Air Transport Association of America v. Crotti, C-72-2189 WTS.

Citation389 F. Supp. 58
Decision Date10 February 1975
Docket NumberNo. C-72-2189 WTS.,C-72-2189 WTS.
CourtU.S. District Court — Northern District of California
PartiesAIR TRANSPORT ASSOCIATION OF AMERICA et al., Plaintiffs, v. J. R. CROTTI, Director of Aeronautics of the State of California, et al., Defendants.

James T. Rohner, Deputy County Counsel, County of Santa Clara, San Jose, Cal.

Joseph D. Patello, San Diego Unified Port Dist., San Diego, Cal.

Robert Nuttman, Asst.
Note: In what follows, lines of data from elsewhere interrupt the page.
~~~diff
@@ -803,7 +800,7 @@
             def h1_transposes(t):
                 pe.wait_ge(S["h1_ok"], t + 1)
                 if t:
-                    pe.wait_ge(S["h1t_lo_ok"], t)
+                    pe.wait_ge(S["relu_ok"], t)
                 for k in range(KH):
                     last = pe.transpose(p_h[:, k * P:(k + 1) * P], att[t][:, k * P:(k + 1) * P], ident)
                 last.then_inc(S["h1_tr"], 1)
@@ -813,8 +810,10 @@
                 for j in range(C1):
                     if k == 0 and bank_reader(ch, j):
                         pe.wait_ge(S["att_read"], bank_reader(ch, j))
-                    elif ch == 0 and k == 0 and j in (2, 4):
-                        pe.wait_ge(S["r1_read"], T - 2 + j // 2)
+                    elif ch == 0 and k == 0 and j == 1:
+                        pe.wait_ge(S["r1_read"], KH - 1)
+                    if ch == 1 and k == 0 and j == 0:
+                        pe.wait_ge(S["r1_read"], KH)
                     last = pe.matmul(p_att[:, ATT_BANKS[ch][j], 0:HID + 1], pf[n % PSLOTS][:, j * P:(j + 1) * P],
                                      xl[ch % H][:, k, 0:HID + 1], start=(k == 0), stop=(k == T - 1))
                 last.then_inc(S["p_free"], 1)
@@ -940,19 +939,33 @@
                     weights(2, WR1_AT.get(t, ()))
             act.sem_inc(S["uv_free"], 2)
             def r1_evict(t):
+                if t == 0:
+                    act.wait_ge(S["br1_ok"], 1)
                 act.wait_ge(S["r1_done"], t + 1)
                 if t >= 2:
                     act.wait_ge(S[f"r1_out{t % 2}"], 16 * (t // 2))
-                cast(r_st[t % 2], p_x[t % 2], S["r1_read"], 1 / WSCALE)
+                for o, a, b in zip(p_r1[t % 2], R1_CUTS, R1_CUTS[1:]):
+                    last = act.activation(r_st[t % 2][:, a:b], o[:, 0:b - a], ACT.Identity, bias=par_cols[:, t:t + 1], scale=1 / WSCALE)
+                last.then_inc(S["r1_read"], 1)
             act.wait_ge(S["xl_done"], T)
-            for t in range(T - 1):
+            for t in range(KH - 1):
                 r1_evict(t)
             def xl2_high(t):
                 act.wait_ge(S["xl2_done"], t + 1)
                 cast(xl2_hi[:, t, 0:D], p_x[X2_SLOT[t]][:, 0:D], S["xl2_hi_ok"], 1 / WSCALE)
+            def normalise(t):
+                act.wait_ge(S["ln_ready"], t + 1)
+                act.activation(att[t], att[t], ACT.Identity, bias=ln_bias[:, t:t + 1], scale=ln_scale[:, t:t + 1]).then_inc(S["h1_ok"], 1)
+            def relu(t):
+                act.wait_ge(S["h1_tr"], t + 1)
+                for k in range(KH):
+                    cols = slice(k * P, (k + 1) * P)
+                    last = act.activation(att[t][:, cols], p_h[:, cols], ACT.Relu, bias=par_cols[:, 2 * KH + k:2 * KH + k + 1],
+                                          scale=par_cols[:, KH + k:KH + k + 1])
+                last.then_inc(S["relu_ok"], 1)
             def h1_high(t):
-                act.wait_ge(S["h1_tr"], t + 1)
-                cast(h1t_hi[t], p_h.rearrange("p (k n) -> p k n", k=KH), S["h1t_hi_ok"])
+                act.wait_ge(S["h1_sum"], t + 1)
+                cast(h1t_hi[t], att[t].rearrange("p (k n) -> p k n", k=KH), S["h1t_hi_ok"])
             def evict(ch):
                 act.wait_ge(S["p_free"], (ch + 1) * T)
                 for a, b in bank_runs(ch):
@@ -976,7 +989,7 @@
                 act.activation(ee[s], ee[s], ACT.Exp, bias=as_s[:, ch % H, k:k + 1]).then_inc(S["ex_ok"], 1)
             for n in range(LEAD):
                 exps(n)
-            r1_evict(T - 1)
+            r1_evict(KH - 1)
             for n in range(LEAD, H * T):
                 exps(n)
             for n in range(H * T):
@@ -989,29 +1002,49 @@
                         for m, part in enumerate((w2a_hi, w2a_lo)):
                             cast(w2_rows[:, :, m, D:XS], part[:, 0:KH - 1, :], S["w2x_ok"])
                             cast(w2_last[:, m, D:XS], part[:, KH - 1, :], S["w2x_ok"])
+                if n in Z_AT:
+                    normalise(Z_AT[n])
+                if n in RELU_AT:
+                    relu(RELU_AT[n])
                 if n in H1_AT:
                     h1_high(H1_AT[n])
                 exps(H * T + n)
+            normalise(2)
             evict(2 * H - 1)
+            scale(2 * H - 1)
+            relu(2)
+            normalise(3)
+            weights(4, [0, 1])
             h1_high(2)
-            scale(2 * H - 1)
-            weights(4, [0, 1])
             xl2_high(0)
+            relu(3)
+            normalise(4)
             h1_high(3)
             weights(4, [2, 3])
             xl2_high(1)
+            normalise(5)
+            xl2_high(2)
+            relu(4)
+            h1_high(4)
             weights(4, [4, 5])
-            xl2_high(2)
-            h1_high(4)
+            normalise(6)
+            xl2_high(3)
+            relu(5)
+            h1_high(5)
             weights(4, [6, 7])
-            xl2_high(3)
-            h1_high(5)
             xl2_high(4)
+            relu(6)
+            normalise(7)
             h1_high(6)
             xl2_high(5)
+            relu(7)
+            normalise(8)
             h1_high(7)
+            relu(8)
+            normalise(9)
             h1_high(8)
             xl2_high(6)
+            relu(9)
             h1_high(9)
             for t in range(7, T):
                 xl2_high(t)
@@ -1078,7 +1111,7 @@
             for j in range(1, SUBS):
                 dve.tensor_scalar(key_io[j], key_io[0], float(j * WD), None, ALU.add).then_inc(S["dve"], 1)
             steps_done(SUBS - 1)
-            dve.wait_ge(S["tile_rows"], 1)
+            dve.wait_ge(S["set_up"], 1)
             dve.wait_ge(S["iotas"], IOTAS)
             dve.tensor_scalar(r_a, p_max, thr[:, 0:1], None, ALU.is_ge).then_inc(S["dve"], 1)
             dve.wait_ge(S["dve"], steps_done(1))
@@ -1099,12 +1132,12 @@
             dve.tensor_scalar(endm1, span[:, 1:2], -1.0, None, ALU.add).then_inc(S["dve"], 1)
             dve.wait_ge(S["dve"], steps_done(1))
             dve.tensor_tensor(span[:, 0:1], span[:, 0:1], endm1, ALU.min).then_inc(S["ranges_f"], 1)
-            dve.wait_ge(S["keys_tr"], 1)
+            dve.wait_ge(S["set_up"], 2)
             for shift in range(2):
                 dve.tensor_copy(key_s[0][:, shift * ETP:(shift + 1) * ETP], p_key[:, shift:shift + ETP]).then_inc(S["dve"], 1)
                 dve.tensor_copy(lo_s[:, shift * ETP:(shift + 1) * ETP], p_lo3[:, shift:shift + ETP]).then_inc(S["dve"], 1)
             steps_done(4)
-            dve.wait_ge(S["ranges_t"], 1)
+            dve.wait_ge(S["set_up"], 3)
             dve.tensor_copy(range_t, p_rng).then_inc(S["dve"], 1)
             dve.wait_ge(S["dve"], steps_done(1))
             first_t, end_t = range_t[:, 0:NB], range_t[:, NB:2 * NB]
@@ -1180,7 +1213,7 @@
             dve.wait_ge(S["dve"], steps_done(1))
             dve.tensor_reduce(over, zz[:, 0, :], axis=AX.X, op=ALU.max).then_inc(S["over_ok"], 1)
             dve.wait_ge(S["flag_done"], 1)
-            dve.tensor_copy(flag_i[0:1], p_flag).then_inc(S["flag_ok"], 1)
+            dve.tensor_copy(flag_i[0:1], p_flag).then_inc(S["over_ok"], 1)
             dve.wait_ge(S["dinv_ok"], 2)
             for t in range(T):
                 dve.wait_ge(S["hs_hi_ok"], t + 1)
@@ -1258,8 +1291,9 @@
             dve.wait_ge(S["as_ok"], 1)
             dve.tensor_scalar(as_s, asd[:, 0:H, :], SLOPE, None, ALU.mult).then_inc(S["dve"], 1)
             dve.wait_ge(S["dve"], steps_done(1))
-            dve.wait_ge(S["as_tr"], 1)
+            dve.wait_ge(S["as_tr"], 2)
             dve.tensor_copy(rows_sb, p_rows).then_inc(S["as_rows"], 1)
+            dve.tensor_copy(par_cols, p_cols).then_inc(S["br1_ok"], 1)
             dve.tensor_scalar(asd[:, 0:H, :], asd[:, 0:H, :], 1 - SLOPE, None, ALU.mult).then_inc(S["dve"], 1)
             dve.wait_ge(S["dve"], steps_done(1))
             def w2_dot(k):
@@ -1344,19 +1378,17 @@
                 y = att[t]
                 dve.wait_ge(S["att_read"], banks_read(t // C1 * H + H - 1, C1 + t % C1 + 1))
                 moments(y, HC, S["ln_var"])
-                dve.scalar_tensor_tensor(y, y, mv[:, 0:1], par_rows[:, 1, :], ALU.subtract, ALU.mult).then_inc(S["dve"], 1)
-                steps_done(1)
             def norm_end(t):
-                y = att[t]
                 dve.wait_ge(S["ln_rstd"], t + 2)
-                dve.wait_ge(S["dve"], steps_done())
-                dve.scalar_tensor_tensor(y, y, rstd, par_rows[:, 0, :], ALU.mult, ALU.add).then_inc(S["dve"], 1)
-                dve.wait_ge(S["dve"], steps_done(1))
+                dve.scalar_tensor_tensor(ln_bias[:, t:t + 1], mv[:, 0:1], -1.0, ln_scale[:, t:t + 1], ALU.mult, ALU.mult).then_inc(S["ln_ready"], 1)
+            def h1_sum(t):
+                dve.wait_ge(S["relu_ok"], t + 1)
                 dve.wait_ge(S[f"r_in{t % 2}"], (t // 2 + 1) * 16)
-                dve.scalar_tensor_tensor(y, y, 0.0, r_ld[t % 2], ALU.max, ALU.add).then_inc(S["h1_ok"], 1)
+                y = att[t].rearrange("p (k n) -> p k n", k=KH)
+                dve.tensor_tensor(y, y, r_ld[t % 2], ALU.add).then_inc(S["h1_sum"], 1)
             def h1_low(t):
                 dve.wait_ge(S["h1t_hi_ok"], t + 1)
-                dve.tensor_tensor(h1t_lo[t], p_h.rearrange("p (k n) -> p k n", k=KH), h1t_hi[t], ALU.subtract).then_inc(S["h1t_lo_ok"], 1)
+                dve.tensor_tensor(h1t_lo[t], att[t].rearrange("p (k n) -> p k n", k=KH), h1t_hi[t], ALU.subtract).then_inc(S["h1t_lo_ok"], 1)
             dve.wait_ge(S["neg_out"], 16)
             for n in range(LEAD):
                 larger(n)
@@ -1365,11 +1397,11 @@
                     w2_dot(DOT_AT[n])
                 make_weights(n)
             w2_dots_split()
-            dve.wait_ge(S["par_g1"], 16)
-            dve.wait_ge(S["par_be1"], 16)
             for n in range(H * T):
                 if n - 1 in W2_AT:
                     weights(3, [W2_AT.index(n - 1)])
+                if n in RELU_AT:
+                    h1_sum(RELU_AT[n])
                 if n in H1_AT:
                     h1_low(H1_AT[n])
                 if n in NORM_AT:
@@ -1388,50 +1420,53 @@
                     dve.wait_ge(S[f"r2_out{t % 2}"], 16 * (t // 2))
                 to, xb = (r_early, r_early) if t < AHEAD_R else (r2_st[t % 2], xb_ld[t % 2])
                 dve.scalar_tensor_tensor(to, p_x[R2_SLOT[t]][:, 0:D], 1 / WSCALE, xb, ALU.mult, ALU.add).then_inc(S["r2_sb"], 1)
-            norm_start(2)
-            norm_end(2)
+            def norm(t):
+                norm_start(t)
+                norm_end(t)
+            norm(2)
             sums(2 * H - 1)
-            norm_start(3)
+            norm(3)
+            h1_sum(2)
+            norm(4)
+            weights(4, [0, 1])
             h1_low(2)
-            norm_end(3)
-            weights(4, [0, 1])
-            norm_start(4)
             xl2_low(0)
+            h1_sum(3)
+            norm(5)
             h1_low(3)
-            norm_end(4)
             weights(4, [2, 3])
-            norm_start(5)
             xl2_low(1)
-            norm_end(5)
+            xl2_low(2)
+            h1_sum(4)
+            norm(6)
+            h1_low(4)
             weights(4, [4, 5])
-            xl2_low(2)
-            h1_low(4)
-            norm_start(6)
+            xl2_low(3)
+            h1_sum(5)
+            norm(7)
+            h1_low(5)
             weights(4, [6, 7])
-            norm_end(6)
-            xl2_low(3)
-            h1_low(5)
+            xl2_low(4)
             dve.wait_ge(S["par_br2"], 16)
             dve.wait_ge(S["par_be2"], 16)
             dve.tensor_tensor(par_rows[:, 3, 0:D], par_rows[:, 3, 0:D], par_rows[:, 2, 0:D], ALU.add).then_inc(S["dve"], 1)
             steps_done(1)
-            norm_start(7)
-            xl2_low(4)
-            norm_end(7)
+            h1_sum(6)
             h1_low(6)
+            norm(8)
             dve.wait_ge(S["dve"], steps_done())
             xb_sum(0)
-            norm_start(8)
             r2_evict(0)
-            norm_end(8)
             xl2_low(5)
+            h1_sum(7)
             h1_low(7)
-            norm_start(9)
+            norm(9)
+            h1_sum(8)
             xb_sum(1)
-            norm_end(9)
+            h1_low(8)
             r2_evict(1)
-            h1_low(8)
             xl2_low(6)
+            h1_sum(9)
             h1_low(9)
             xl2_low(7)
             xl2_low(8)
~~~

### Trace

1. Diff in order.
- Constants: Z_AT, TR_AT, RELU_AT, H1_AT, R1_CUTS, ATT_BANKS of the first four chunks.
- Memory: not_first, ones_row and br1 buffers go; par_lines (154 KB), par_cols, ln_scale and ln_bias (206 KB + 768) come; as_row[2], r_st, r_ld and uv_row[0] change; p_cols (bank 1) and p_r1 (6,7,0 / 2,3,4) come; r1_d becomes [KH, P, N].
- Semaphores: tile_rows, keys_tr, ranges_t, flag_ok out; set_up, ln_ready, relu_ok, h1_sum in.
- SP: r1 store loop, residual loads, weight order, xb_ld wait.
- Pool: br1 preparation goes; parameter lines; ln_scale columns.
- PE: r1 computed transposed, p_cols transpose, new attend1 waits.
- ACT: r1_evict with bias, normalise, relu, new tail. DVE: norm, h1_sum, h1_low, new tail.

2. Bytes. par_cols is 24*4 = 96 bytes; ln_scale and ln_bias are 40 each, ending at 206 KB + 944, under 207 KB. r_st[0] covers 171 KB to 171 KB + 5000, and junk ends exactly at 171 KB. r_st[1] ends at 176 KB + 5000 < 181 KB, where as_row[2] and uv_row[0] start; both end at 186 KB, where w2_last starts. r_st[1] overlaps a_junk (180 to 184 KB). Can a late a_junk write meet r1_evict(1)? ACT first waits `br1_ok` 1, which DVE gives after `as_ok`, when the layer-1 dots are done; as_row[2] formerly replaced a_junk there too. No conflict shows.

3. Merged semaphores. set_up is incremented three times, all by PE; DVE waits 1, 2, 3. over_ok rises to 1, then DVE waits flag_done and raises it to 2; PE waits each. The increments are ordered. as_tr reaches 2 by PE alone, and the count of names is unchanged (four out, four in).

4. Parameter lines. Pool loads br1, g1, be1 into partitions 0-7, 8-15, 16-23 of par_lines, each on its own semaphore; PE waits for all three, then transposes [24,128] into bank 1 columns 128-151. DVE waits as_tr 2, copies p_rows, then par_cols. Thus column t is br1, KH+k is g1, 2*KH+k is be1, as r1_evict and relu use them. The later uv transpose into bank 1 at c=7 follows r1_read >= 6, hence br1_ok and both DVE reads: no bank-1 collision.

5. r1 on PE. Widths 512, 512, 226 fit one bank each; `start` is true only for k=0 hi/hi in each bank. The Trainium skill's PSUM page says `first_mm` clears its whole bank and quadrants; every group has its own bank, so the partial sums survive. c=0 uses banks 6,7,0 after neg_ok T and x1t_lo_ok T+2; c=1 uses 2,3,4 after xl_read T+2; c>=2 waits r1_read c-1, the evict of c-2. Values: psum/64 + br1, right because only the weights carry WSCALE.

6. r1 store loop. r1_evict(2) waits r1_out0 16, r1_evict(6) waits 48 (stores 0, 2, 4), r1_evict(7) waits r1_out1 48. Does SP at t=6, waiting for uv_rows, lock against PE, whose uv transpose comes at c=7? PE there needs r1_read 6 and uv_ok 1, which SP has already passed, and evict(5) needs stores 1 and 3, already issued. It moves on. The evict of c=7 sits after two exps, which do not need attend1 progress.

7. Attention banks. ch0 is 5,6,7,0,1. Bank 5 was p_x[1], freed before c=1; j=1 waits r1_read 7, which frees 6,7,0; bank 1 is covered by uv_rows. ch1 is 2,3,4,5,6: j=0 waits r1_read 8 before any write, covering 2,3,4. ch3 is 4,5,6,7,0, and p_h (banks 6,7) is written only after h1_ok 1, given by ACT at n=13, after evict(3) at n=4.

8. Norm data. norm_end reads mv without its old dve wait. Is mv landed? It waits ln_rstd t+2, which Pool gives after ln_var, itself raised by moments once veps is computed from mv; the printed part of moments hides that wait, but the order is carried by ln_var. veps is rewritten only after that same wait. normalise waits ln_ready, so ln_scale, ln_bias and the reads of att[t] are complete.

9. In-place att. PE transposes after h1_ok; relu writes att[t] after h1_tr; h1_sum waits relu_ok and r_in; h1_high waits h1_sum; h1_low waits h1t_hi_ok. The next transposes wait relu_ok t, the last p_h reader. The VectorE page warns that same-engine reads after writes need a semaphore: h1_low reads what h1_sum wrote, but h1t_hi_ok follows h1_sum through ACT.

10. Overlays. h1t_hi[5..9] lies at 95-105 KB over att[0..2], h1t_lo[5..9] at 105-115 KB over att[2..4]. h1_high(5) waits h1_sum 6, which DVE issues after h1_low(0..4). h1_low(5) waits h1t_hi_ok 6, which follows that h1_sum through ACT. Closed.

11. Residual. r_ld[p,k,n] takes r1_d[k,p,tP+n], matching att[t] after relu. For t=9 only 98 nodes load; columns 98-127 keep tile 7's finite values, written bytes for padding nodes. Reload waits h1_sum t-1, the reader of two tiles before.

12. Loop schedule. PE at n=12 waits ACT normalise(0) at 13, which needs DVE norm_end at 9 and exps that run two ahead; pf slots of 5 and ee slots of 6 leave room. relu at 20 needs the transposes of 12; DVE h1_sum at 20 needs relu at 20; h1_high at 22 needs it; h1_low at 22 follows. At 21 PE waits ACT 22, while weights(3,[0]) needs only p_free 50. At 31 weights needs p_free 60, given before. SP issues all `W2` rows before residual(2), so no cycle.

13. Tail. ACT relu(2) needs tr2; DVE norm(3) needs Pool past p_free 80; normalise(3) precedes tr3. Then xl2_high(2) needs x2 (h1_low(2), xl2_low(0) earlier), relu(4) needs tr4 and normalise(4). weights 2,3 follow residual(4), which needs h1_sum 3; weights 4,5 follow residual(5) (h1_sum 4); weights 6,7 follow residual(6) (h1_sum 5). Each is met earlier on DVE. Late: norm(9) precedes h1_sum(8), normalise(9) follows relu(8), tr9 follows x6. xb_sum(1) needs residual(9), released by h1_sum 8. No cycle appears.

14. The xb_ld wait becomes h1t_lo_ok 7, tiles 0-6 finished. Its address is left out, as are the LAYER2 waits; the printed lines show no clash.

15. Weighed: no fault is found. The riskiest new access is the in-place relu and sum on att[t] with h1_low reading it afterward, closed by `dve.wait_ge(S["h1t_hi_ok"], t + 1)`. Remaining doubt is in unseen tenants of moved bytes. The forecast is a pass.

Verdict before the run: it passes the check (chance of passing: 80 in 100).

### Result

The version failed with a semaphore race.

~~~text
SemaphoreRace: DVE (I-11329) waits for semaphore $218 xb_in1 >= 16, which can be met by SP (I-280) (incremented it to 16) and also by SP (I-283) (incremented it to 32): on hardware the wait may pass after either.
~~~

County Counsel, County of Orange, Santa Ana, Cal.

Arne Hansen, Office of the County Counsel, San Diego, Cal.

Keith L. Gow, Division Chief Atty., San Jose, Cal.

Jerome Cohen, Deputy City Atty., San Francisco, Cal.

E. Judge Elderkin, Brobeck, Phleger & Harrison, San Francisco, Cal., for plaintiffs.

Nicholas C. Yost, Dept. of Atty. Gen., State of Cal., for defendants.

Tom Casey, Office of the Dist. Atty., Redwood City, Cal.

Milton Sherman, Principal Asst. City Atty., Los Angeles, Cal.

David Brier, Office of the County Counsel, Los Angeles, Cal.

Timothy Weston, Asst. Atty. Gen., Harrisburg, Pa.

Raymond Mushal, Dept. of Justice, Washington, D. C.

Before CHOY, Circuit Judge, and EAST and SWEIGERT, District Judges*.

OPINION

EAST, Senior District Judge:

PARTIES

The plaintiffs are the Association above, the members of which include virtually all United States scheduled air carriers operating in interstate and foreign commerce, and some 18 scheduled air carriers in intrastate, interstate, and foreign commerce, respectively, all operating under federal authority, (Airlines).

The defendants are the Director above and individual officers, directors or managing officials of the airports of the city and county of San Francisco; the Cities of Los Angeles, San Diego, and San Jose and the County of Orange; the District Attorneys of the Counties of San Mateo, Los Angeles, San Diego, Santa Clara, and Orange; the City of San Jose; and the Mayor of San Jose, all in California, (Airports).

The United States of America has, by leave of court, appeared as amicus curiae.

JURISDICTION

We note the jurisdiction of this court under 28 U.S.C. §§ 1331 and 1337, §§ 2201 and 2202, and §§ 2281 and 2284.

CONTENTIONS

The Airlines contend that Sections 21669 to 21669.4, inclusive, of the California Public Utilities Code, and the implementing regulations, Title 4 California Administrative Code, Subchapter 6, §§ 5000-5080.5, referred to as California Noise Standards, adopted November 25, 1970, are invalid and unenforceable by virtue of Article VI, Clause 2, (Supremacy Clause) and Article I, Section 8, Clause 3, (Commerce Clause) of the Constitution of the United States, as implemented by controlling federal legislation and regulations, and seek a declaratory judgment to that effect and injunctive relief thereon.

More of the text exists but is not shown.